### WHAT YOU WILL DO
The stretch from the line with "- The rival" through the line with "The main cause of" in the records below: write it out exactly, and nothing else.

### DATA TO PROCESS
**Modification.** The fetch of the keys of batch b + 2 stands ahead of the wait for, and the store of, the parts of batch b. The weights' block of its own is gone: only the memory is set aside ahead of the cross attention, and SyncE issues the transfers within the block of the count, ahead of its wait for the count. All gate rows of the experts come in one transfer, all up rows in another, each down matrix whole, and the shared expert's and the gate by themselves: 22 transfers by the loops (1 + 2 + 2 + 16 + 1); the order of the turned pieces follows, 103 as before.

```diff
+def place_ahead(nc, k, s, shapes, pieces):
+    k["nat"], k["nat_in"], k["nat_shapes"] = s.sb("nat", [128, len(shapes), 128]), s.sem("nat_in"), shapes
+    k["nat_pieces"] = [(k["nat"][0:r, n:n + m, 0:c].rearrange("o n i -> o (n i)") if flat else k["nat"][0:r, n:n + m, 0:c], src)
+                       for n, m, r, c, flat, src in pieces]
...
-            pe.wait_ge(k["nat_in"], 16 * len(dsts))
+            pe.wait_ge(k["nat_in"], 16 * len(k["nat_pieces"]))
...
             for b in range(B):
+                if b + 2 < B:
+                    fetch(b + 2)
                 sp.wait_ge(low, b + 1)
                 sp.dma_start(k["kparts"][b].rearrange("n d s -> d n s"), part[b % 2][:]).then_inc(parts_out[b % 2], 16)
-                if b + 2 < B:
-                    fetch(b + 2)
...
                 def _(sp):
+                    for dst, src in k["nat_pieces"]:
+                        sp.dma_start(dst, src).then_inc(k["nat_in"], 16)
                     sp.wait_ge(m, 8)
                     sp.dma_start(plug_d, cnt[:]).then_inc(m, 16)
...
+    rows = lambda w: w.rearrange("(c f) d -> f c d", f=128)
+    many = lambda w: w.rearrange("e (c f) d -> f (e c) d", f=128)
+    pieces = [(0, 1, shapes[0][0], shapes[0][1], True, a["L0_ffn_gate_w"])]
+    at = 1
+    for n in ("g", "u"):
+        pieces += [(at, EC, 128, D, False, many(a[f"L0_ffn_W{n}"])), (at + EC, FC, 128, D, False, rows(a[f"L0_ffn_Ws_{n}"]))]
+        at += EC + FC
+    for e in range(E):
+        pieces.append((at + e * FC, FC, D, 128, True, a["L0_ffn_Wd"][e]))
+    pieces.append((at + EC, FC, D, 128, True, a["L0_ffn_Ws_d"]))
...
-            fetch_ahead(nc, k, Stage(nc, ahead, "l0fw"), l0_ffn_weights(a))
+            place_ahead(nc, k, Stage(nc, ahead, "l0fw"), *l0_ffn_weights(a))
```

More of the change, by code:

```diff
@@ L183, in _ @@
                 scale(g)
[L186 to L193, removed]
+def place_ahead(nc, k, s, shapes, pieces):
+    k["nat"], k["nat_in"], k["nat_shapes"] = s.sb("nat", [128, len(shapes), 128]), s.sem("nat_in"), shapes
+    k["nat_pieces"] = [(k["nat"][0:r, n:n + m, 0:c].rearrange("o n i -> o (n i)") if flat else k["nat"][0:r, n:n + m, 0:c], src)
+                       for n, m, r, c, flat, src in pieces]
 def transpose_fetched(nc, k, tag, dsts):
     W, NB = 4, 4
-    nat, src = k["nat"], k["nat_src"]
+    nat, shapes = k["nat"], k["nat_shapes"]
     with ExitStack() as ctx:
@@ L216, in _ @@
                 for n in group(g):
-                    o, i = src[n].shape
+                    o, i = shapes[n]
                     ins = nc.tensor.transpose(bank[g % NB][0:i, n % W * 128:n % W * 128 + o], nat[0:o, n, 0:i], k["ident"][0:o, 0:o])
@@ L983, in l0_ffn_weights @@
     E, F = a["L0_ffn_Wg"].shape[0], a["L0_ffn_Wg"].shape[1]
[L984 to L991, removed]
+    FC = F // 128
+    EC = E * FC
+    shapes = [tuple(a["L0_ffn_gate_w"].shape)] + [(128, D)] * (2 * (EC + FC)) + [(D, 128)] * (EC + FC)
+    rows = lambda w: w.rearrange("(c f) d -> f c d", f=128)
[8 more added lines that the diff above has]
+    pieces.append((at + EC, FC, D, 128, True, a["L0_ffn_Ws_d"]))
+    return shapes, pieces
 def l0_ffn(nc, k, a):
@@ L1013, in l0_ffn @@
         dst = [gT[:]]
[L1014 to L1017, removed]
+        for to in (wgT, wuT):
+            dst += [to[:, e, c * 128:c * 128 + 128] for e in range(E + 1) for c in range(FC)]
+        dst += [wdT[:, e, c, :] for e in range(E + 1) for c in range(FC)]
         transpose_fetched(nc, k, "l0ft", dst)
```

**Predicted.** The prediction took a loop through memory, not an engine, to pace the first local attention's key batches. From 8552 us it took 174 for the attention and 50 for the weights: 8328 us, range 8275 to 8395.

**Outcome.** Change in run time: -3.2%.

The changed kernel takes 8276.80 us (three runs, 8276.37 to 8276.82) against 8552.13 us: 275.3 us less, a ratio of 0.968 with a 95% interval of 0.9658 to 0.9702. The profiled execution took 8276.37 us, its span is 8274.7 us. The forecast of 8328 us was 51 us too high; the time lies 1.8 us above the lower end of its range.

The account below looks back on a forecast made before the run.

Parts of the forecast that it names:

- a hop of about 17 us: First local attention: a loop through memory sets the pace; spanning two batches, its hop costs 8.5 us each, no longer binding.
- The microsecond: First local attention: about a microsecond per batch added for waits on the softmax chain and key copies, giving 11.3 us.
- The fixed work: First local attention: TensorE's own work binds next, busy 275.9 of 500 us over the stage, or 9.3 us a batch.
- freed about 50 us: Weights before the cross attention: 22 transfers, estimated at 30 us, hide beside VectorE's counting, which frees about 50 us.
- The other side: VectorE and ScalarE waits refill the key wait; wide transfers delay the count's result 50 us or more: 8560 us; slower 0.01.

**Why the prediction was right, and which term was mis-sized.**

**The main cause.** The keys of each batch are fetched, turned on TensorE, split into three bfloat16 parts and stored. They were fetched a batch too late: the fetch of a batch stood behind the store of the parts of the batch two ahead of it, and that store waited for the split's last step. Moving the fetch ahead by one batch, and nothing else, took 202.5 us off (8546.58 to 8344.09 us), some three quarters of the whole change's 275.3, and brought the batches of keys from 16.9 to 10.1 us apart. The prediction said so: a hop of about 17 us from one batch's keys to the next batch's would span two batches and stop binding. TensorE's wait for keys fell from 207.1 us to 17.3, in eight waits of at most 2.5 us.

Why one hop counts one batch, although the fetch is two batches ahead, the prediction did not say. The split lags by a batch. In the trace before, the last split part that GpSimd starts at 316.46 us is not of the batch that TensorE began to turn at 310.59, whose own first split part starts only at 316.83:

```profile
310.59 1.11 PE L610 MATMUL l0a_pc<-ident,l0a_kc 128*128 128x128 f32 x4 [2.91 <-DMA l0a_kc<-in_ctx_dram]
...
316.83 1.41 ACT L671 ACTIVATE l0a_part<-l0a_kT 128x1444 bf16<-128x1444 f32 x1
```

---

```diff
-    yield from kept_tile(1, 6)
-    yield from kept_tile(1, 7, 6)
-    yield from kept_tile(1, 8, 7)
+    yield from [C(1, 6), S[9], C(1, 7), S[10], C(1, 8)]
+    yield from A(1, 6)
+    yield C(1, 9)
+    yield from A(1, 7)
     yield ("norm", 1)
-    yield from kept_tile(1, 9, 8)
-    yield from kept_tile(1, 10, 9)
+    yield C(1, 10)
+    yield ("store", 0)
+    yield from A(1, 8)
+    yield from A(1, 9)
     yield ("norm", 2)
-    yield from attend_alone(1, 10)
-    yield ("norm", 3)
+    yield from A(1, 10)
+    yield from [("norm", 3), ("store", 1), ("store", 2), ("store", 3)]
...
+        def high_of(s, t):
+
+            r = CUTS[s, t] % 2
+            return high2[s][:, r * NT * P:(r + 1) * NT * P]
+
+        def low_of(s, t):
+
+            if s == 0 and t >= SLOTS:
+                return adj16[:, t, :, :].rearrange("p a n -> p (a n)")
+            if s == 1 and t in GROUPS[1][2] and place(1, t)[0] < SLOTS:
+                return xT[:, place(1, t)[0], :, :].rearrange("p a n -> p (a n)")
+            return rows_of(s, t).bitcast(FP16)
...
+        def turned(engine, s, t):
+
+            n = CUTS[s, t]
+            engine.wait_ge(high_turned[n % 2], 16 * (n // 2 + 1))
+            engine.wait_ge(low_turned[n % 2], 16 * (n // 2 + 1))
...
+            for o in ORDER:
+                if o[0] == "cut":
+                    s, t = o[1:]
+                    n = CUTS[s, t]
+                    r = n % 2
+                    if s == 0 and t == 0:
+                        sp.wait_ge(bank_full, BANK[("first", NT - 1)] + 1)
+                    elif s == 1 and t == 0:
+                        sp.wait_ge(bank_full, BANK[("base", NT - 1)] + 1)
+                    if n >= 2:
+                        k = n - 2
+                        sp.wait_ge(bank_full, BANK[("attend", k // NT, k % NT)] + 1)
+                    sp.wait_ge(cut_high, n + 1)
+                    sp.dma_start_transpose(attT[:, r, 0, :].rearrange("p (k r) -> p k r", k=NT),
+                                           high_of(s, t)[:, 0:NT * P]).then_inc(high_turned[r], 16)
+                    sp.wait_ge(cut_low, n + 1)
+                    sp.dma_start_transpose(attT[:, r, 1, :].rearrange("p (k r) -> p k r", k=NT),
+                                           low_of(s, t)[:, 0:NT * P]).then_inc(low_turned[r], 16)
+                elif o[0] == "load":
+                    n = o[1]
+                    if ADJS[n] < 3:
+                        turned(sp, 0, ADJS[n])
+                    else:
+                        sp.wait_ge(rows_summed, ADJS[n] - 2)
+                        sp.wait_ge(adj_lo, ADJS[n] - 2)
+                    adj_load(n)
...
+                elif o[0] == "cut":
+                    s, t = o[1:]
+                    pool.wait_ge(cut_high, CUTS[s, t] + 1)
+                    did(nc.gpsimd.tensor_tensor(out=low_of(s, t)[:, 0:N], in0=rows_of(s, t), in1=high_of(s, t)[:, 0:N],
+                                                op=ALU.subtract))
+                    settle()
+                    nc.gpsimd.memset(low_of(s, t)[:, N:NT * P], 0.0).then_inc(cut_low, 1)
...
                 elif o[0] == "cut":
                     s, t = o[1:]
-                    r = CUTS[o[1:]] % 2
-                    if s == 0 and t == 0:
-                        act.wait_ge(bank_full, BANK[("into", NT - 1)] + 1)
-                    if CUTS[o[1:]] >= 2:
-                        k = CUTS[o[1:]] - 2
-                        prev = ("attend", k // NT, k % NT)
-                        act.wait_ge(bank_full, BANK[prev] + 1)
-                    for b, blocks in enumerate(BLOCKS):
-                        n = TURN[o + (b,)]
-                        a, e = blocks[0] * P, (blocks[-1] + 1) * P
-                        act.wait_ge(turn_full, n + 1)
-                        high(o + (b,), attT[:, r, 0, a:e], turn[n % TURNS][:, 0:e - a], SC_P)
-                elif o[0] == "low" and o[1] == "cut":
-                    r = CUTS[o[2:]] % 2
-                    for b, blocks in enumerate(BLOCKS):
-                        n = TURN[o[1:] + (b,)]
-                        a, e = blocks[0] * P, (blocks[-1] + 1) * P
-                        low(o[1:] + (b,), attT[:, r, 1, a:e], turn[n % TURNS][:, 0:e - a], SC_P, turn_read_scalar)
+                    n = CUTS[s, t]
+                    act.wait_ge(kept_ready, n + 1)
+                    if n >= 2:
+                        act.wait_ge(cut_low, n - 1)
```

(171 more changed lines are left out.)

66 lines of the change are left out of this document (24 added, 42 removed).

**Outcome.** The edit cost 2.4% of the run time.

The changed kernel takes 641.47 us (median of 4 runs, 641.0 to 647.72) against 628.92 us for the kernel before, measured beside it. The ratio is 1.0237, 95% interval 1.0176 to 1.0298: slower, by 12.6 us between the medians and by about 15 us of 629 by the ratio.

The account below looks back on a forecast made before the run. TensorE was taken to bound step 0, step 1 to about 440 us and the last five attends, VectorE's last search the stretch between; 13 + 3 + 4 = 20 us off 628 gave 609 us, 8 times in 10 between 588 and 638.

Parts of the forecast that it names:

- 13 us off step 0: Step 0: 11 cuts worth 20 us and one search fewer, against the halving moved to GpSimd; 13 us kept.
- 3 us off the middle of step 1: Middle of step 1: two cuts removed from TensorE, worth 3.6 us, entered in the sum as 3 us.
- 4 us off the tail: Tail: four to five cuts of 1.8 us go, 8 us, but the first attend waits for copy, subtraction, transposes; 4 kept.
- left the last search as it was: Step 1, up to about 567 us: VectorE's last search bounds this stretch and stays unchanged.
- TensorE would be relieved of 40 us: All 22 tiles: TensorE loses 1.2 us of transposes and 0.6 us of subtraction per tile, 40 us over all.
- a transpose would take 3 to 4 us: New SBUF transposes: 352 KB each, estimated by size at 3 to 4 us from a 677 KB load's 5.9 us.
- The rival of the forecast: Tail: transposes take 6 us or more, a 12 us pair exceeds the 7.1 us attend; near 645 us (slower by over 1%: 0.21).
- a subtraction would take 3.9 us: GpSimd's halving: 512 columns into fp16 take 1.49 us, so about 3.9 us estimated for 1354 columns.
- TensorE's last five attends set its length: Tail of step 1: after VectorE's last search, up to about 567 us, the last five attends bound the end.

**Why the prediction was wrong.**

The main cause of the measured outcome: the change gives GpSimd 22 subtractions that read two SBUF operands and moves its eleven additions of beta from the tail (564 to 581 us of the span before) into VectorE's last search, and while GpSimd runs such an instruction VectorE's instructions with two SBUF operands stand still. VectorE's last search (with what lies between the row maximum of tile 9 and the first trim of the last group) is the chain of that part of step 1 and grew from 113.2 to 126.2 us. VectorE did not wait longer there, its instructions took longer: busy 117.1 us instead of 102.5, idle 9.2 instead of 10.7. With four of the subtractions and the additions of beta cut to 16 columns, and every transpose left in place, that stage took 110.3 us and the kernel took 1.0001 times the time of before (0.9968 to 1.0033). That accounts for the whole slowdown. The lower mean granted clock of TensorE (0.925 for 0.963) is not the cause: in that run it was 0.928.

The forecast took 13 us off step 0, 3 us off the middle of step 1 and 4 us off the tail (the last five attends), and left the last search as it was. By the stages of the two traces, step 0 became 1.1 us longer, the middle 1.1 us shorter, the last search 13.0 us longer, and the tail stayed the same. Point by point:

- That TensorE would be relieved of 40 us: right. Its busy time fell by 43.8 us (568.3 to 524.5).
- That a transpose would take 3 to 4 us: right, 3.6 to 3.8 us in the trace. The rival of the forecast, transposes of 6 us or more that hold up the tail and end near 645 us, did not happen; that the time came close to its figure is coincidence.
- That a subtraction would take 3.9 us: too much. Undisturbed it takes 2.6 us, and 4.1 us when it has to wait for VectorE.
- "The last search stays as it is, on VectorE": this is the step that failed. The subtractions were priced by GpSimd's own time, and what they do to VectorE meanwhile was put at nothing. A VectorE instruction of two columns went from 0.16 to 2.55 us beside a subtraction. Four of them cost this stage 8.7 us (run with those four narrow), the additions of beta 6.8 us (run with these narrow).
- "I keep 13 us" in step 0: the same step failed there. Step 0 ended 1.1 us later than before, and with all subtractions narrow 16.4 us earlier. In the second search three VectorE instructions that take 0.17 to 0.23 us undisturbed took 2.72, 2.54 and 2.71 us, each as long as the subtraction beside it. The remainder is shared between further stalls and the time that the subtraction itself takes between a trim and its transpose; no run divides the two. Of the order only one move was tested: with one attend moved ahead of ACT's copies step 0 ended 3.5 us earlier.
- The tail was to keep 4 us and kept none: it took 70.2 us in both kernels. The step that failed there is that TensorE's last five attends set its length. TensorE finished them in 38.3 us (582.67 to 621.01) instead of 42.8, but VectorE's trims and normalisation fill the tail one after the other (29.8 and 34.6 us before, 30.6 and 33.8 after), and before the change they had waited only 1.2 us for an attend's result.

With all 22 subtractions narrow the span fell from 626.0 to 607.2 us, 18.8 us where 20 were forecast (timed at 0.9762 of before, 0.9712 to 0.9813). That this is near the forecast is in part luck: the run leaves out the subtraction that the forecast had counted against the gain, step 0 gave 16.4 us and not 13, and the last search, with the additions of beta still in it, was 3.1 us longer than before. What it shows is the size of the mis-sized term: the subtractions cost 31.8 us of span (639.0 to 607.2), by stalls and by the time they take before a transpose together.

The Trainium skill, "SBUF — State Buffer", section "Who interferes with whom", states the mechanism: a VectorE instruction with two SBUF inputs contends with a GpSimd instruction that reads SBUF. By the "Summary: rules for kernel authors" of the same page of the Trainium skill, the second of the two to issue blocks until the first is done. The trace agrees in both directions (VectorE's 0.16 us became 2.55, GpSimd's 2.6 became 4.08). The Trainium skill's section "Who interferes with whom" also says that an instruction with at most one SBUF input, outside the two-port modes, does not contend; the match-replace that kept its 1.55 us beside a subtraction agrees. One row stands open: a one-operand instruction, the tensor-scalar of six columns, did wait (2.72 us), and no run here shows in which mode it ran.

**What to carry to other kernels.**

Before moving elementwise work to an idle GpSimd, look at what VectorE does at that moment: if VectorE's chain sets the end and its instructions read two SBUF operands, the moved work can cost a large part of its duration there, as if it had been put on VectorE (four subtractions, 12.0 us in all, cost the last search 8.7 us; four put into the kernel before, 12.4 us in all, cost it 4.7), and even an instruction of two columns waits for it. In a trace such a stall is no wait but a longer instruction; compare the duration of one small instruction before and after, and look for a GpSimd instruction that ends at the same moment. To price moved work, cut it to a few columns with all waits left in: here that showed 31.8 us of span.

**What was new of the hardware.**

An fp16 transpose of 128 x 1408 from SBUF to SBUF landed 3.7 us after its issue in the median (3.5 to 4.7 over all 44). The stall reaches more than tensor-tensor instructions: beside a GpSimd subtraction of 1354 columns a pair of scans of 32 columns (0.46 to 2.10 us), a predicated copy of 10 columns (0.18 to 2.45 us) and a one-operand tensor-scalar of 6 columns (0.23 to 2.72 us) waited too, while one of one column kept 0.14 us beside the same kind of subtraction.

### ANSWER TO THE EXERCISE
- The rival of the forecast: Tail: transposes take 6 us or more, a 12 us pair exceeds the 7.1 us attend; near 645 us (slower by over 1%: 0.21).
- a subtraction would take 3.9 us: GpSimd's halving: 512 columns into fp16 take 1.49 us, so about 3.9 us estimated for 1354 columns.
- TensorE's last five attends set its length: Tail of step 1: after VectorE's last search, up to about 567 us, the last five attends bound the end.

**Why the prediction was wrong.**

The main cause of the measured outcome: the change gives GpSimd 22 subtractions that read two SBUF operands and moves its eleven additions of beta from the tail (564 to 581 us of the span before) into VectorE's last search, and while GpSimd runs such an instruction VectorE's instructions with two SBUF operands stand still. VectorE's last search (with what lies between the row maximum of tile 9 and the first trim of the last group) is the chain of that part of step 1 and grew from 113.2 to 126.2 us. VectorE did not wait longer there, its instructions took longer: busy 117.1 us instead of 102.5, idle 9.2 instead of 10.7. With four of the subtractions and the additions of beta cut to 16 columns, and every transpose left in place, that stage took 110.3 us and the kernel took 1.0001 times the time of before (0.9968 to 1.0033). That accounts for the whole slowdown. The lower mean granted clock of TensorE (0.925 for 0.963) is not the cause: in that run it was 0.928.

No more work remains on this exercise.